Department of Dermato-Venereology, Bispebjerg Hospital, University of Copenhagen, Copenhagen, Denmark,
Department of Bioengineering, Faculty of Engineering, Imperial College, London, United Kingdom.
Dermatology. 2021;237(4):513-520. doi: 10.1159/000514503. Epub 2021 Mar 17.
A growing body of evidence links various biomarkers to atopic dermatitis (AD). Still, little is known about the association of specific biomarkers to disease characteristics and severity in AD.
To explore the relationship between various immunological markers in the serum and disease severity in a hospital cohort of AD patients.
Outpatients with AD referred to the Department of Dermatology, Bispebjerg Hospital, Copenhagen, Denmark, were divided into groups based on disease severity (SCORAD). Serum levels of a preselected panel of immunoinflammatory biomarkers were tested for association with disease characteristics. Two machine learning models were developed to predict SCORAD from the measured biomarkers.
A total of 160 patients with AD were included; 53 (33.1%) with mild, 73 (45.6%) with moderate, and 34 (21.3%) with severe disease. Mean age was 29.2 years (range 6-70 years) and 84 (52.5%) were females.

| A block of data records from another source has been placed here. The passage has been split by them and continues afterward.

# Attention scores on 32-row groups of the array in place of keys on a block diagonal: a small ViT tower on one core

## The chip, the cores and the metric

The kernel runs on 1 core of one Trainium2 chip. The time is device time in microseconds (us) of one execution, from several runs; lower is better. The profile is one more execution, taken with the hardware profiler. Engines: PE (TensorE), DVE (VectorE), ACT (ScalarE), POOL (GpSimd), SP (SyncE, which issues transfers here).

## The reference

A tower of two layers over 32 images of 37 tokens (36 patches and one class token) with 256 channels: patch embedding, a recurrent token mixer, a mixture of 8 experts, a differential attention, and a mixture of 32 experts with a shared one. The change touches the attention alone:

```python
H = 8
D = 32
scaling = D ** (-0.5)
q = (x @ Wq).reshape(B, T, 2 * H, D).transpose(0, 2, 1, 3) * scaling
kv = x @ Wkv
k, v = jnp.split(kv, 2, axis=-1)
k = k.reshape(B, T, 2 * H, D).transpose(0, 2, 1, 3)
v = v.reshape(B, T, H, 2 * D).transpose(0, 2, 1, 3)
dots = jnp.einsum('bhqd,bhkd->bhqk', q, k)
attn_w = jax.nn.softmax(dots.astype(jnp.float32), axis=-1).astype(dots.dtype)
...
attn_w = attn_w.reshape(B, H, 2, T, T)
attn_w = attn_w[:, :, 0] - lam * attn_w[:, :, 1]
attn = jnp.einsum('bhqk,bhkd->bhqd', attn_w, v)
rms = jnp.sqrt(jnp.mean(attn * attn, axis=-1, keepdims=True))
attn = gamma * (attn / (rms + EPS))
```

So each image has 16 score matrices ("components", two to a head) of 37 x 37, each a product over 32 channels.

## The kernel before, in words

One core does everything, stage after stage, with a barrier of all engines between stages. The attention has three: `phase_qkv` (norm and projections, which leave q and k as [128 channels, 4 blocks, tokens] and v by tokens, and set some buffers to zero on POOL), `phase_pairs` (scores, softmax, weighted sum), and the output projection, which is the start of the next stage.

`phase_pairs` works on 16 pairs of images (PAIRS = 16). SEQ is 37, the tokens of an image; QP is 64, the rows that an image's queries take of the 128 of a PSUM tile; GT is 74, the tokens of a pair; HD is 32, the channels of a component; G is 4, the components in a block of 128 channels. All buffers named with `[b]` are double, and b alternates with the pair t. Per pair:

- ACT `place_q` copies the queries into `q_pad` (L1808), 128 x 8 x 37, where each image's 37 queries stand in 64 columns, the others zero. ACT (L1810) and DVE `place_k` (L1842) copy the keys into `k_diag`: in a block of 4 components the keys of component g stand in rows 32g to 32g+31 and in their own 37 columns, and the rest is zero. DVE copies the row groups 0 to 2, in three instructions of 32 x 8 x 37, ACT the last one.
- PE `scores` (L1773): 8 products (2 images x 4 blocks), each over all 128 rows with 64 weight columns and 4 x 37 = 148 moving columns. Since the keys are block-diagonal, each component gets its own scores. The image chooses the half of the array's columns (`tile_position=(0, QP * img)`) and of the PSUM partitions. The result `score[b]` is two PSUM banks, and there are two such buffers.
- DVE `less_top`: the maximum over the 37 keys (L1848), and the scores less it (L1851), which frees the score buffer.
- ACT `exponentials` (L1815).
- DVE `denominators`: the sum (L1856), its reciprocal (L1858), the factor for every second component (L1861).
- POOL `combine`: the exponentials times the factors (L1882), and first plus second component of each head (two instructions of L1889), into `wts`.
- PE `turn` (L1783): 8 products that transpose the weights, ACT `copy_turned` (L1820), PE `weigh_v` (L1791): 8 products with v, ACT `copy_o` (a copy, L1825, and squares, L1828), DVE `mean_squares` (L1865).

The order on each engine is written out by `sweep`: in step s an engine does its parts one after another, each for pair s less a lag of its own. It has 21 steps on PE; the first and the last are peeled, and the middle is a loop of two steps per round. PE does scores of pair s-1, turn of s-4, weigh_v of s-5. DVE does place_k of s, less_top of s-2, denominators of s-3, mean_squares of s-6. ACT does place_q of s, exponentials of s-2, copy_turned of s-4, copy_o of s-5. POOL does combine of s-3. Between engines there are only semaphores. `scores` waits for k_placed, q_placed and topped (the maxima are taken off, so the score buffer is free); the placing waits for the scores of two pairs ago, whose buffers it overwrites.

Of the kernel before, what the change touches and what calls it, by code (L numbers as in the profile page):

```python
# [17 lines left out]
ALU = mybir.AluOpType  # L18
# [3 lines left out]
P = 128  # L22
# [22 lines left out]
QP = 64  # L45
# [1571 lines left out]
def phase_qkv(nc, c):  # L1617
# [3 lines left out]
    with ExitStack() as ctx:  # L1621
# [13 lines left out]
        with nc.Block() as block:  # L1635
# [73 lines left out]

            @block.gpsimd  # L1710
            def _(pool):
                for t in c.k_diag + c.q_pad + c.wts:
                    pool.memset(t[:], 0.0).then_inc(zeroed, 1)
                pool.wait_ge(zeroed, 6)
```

Numerous biomarkers showed a statistically significant correlation with SCORAD, with the strongest correlations seen for CCL17/thymus and activation-regulated chemokine (chemokine ligand-17/TARC) and CCL27/cutaneous T cell-attracting-chemokine (CTACK; Spearman R of 0.50 and 0.43, respectively, p < 0.001). Extrinsic AD patients were more likely to have higher mean SCORAD (p < 0.001), CCL17 (p < 0.001), CCL26/eotaxin-3 (p < 0.001), and eosinophil count (p < 0.001) than intrinsic AD patients. Predictive models for SCORAD identified CCL17, CCL27, serum total IgE, IL-33, and IL-5 as the most important predictors for SCORAD, but with weaker associations than single cytokines.
Specific immunoinflammatory biomarkers in the serum, mainly of the Th2 pathway, are correlated with disease severity in patients with AD. Predictive models identified biomarkers associated with disease severity but this finding warrants further investigation.
越来越多的证据将各种生物标志物与特应性皮炎(AD)联系起来。然而,对于特定生物标志物与 AD 疾病特征和严重程度的关联知之甚少。
探讨丹麦哥本哈根比斯加普比约格医院皮肤科门诊 AD 患者血清中各种免疫标志物与疾病严重程度的关系。
根据 SCORAD 将 AD 门诊患者分为疾病严重程度组。检测血清中预选免疫炎症生物标志物的水平,以评估其与疾病特征的相关性。建立两种机器学习模型,从所测生物标志物预测 SCORAD。
共纳入 160 例 AD 患者,其中轻度 53 例(33.1%),中度 73 例(45.6%),重度 34 例(21.3%)。平均年龄为 29.2 岁(6-70 岁),女性 84 例(52.5%)。许多生物标志物与 SCORAD 呈显著相关性,其中 CCL17/胸腺激活调节趋化因子(chemokine ligand-17/TARC)和 CCL27/皮肤 T 细胞吸引趋化因子(CTACK)相关性最强(Spearman R 分别为 0.50 和 0.43,均 P<0.001)。特应性皮炎患者的平均 SCORAD(P<0.001)、CCL17(P<0.001)、CCL26/嗜酸性粒细胞趋化因子-3(p<0.001)和嗜酸性粒细胞计数(p<0.001)均高于非特应性皮炎患者。用于预测 SCORAD 的模型确定 CCL17、CCL27、血清总 IgE、IL-33 和 IL-5 是与 SCORAD 最重要的预测因子,但与单个细胞因子相比,相关性较弱。
AD 患者血清中特定的免疫炎症生物标志物,主要是 Th2 途径,与疾病严重程度相关。预测模型确定了与疾病严重程度相关的生物标志物,但这一发现需要进一步研究。